== Segment start ==
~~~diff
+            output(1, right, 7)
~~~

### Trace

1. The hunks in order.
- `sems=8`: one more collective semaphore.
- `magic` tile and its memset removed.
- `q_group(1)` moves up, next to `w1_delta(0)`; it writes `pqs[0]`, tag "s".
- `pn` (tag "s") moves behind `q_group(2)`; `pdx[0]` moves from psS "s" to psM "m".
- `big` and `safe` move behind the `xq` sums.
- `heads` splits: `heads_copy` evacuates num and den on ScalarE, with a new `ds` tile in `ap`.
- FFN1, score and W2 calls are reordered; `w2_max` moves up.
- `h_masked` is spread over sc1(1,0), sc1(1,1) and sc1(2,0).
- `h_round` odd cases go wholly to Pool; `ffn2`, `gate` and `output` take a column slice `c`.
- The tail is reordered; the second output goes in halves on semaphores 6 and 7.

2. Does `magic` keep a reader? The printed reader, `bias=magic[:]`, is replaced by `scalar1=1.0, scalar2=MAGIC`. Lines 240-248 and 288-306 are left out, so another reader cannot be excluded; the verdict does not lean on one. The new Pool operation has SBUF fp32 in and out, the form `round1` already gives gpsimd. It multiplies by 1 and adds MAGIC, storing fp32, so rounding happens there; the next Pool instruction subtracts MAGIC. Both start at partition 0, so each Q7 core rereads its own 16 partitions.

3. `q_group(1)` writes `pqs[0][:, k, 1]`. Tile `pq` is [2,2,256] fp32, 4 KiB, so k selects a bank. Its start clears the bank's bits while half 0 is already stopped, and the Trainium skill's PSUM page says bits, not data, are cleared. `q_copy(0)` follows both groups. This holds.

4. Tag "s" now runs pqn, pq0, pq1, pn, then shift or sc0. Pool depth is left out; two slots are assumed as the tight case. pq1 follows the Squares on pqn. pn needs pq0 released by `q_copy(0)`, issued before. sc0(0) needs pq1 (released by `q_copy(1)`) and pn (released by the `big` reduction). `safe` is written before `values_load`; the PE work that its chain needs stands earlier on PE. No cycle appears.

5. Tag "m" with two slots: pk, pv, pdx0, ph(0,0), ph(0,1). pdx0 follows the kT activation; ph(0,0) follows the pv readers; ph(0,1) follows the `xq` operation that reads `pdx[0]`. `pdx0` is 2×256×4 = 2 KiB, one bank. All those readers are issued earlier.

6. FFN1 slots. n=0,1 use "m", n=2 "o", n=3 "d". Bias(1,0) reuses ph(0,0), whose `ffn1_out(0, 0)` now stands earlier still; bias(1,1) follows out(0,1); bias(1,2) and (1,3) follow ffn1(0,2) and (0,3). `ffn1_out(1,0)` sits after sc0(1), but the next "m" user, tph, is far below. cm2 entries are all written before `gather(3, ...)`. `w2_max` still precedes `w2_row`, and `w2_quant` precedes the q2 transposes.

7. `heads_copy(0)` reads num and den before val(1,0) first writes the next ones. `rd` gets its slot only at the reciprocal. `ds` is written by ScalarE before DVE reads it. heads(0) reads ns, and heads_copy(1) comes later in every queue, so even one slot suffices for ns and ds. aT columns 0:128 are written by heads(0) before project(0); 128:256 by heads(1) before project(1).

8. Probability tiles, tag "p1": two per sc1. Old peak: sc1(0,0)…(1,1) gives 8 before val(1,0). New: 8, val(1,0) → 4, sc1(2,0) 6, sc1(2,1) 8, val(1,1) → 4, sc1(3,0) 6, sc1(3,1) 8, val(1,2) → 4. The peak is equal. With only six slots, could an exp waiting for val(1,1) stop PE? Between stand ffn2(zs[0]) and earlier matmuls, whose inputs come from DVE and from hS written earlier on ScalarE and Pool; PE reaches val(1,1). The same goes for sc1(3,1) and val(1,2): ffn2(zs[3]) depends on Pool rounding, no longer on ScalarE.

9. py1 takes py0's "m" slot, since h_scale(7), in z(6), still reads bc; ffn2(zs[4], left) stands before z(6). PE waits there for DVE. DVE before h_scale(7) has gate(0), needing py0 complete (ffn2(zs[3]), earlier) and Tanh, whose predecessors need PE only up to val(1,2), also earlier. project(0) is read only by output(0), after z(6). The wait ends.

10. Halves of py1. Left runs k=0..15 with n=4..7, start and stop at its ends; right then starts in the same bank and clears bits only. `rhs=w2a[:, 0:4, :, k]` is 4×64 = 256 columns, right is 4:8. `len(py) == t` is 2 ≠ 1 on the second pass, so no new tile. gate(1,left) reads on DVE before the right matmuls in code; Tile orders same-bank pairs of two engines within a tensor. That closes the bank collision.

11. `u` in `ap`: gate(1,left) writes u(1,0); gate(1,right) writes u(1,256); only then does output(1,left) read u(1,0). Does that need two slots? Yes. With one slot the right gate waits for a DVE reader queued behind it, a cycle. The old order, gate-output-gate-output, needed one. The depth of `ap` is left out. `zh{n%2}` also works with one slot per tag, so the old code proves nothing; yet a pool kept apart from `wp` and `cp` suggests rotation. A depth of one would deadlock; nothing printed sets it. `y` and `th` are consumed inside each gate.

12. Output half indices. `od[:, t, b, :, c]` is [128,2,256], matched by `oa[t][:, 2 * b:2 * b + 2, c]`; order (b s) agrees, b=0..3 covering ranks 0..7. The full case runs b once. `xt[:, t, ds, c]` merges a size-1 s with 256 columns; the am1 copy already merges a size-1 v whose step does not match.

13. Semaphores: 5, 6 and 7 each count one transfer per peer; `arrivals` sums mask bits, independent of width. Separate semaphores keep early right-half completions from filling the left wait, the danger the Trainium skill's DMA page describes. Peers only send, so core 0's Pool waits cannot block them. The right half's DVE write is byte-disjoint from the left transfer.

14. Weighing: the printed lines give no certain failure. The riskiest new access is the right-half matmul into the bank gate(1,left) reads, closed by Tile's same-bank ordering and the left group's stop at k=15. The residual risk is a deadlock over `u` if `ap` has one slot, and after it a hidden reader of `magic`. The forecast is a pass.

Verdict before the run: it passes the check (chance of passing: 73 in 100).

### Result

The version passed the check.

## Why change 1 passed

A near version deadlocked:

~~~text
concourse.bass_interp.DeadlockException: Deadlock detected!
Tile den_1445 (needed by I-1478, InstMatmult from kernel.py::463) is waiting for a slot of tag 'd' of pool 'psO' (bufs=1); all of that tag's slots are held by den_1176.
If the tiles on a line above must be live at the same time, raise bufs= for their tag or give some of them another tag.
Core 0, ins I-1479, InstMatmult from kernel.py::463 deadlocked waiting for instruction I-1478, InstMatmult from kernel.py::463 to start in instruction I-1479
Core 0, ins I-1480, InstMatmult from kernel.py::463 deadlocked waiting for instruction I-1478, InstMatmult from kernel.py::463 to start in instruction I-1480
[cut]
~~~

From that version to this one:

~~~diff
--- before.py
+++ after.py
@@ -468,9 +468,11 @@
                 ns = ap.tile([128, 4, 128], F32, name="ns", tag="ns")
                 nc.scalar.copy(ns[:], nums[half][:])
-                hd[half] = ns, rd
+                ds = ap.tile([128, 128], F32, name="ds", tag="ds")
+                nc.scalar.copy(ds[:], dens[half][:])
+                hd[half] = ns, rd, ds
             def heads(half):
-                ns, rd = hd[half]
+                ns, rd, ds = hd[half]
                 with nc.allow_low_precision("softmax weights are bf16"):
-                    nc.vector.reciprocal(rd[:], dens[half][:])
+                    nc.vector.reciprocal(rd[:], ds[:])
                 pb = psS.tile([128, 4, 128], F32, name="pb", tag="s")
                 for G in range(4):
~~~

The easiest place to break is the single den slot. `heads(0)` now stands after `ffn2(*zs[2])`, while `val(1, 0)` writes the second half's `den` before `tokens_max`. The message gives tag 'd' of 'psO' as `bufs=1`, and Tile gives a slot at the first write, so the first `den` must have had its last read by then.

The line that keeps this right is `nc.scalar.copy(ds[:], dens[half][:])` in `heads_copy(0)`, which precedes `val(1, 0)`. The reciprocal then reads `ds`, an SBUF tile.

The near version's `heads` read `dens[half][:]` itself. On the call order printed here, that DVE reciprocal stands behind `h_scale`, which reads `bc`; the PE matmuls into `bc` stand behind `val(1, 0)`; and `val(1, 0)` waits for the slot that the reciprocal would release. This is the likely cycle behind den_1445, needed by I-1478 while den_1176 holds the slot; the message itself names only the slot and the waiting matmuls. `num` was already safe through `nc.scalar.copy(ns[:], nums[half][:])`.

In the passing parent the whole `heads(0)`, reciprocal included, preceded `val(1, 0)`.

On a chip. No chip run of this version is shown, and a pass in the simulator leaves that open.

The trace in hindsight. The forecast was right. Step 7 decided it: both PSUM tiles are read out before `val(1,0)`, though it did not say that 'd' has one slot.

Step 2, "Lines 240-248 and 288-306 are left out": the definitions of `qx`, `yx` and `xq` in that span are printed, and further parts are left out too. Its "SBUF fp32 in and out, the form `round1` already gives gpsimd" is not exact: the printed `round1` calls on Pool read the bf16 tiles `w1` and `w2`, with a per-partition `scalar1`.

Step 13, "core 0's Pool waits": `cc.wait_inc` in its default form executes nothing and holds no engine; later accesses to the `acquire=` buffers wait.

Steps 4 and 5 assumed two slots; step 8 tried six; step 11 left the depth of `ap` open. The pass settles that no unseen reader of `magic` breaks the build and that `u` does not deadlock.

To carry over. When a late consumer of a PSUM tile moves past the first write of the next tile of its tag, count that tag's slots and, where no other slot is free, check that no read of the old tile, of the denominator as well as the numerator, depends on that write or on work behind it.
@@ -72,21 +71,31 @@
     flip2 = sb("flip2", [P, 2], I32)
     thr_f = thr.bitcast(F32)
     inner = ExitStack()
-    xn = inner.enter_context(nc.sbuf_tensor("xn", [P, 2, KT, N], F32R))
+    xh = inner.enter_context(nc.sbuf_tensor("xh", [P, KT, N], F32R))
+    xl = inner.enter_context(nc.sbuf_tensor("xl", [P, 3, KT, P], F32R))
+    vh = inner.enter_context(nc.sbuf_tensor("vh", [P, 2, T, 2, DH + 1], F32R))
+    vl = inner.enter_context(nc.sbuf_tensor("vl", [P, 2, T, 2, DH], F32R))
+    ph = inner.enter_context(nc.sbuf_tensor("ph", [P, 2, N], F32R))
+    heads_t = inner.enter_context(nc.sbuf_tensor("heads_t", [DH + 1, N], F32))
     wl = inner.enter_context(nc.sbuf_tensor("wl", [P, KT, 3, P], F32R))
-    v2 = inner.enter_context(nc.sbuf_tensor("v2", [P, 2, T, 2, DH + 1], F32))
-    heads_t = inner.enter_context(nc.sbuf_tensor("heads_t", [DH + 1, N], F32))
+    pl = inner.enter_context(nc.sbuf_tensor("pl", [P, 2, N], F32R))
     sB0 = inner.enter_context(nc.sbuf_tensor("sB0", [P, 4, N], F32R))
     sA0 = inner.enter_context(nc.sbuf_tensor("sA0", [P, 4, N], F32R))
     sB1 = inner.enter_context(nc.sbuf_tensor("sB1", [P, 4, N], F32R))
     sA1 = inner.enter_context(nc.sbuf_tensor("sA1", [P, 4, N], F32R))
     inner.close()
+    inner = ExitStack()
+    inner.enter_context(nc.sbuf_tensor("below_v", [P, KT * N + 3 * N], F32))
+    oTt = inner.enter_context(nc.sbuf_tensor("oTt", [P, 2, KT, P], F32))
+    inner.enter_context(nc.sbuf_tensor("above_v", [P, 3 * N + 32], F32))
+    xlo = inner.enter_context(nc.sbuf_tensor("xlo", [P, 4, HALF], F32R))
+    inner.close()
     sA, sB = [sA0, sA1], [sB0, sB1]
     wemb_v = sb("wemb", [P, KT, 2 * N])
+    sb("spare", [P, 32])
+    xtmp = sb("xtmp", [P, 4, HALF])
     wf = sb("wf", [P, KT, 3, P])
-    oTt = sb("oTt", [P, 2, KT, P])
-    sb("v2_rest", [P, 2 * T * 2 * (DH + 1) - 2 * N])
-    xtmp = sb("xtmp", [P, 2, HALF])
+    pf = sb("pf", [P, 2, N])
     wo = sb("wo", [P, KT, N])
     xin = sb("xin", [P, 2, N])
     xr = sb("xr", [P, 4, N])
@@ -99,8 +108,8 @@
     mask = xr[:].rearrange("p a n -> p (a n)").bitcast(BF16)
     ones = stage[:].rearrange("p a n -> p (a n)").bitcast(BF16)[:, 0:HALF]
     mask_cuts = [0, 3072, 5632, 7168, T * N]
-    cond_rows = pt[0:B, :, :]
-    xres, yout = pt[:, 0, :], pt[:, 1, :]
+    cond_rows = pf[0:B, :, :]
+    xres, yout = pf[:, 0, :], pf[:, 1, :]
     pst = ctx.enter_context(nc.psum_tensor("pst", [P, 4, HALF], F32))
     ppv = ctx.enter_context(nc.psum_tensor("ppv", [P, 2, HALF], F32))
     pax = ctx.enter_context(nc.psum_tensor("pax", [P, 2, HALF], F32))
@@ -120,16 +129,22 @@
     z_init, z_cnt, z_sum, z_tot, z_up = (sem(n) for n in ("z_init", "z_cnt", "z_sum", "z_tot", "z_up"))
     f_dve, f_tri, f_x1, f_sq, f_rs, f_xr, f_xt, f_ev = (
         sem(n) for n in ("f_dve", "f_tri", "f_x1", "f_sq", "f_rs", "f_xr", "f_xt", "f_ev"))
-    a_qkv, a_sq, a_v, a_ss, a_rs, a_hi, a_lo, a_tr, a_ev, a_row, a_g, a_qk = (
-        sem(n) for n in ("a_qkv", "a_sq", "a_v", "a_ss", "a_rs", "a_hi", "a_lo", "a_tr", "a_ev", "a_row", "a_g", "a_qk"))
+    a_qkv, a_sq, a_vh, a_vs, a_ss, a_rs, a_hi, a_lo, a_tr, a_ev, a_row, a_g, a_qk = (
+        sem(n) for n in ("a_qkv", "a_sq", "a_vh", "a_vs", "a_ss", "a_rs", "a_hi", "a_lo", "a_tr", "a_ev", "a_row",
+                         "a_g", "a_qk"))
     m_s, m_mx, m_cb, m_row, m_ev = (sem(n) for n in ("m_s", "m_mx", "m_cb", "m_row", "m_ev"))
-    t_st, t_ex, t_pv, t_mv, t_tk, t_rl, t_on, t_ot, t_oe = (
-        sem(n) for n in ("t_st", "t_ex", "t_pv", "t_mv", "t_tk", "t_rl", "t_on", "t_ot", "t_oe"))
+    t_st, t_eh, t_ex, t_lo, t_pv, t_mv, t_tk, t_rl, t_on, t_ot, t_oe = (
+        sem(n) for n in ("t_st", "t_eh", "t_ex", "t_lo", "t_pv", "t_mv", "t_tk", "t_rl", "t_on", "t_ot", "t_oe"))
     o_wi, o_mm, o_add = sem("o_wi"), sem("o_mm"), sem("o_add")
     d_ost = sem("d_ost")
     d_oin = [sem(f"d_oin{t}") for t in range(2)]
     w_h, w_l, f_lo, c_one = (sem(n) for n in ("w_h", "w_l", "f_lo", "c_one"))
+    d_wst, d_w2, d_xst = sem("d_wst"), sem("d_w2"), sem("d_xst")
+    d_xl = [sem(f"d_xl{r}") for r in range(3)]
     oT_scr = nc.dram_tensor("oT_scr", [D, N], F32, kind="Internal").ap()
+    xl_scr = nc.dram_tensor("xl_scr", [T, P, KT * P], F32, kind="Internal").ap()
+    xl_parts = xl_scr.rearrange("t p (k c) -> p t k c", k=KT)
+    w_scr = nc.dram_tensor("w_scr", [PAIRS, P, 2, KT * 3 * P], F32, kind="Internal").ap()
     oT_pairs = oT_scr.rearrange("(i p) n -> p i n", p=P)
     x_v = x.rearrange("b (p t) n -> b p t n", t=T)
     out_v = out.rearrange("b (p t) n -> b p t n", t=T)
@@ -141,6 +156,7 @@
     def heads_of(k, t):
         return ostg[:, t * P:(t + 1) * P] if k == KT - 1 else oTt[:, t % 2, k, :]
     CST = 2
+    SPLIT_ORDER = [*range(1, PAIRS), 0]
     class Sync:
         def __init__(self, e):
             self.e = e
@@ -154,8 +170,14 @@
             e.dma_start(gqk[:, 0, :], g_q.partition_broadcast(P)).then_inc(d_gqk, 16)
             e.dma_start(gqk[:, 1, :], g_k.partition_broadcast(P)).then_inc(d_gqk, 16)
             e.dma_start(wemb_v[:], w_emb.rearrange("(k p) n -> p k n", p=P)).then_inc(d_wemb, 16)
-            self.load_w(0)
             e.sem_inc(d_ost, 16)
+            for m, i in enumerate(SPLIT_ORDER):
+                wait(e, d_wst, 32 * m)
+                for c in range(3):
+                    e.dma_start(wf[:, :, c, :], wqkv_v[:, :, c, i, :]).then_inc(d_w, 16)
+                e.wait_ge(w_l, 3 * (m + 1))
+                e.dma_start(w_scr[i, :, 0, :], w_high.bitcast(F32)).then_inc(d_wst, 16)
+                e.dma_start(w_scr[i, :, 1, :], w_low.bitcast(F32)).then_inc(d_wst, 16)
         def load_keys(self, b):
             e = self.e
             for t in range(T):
== Segment end ==
• [WHAT IS REQUIRED]
For the listing above, print only the lines starting at the line containing "1. The hunks in order." and ending at the line containing "groups. This holds.", exactly, both included.

• [RESPONSE]
1. The hunks in order.
- `sems=8`: one more collective semaphore.
- `magic` tile and its memset removed.
- `q_group(1)` moves up, next to `w1_delta(0)`; it writes `pqs[0]`, tag "s".
- `pn` (tag "s") moves behind `q_group(2)`; `pdx[0]` moves from psS "s" to psM "m".
- `big` and `safe` move behind the `xq` sums.
- `heads` splits: `heads_copy` evacuates num and den on ScalarE, with a new `ds` tile in `ap`.
- FFN1, score and W2 calls are reordered; `w2_max` moves up.
- `h_masked` is spread over sc1(1,0), sc1(1,1) and sc1(2,0).
- `h_round` odd cases go wholly to Pool; `ffn2`, `gate` and `output` take a column slice `c`.
- The tail is reordered; the second output goes in halves on semaphores 6 and 7.

2. Does `magic` keep a reader? The printed reader, `bias=magic[:]`, is replaced by `scalar1=1.0, scalar2=MAGIC`. Lines 240-248 and 288-306 are left out, so another reader cannot be excluded; the verdict does not lean on one. The new Pool operation has SBUF fp32 in and out, the form `round1` already gives gpsimd. It multiplies by 1 and adds MAGIC, storing fp32, so rounding happens there; the next Pool instruction subtracts MAGIC. Both start at partition 0, so each Q7 core rereads its own 16 partitions.

3. `q_group(1)` writes `pqs[0][:, k, 1]`. Tile `pq` is [2,2,256] fp32, 4 KiB, so k selects a bank. Its start clears the bank's bits while half 0 is already stopped, and the Trainium skill's PSUM page says bits, not data, are cleared. `q_copy(0)` follows both groups. This holds.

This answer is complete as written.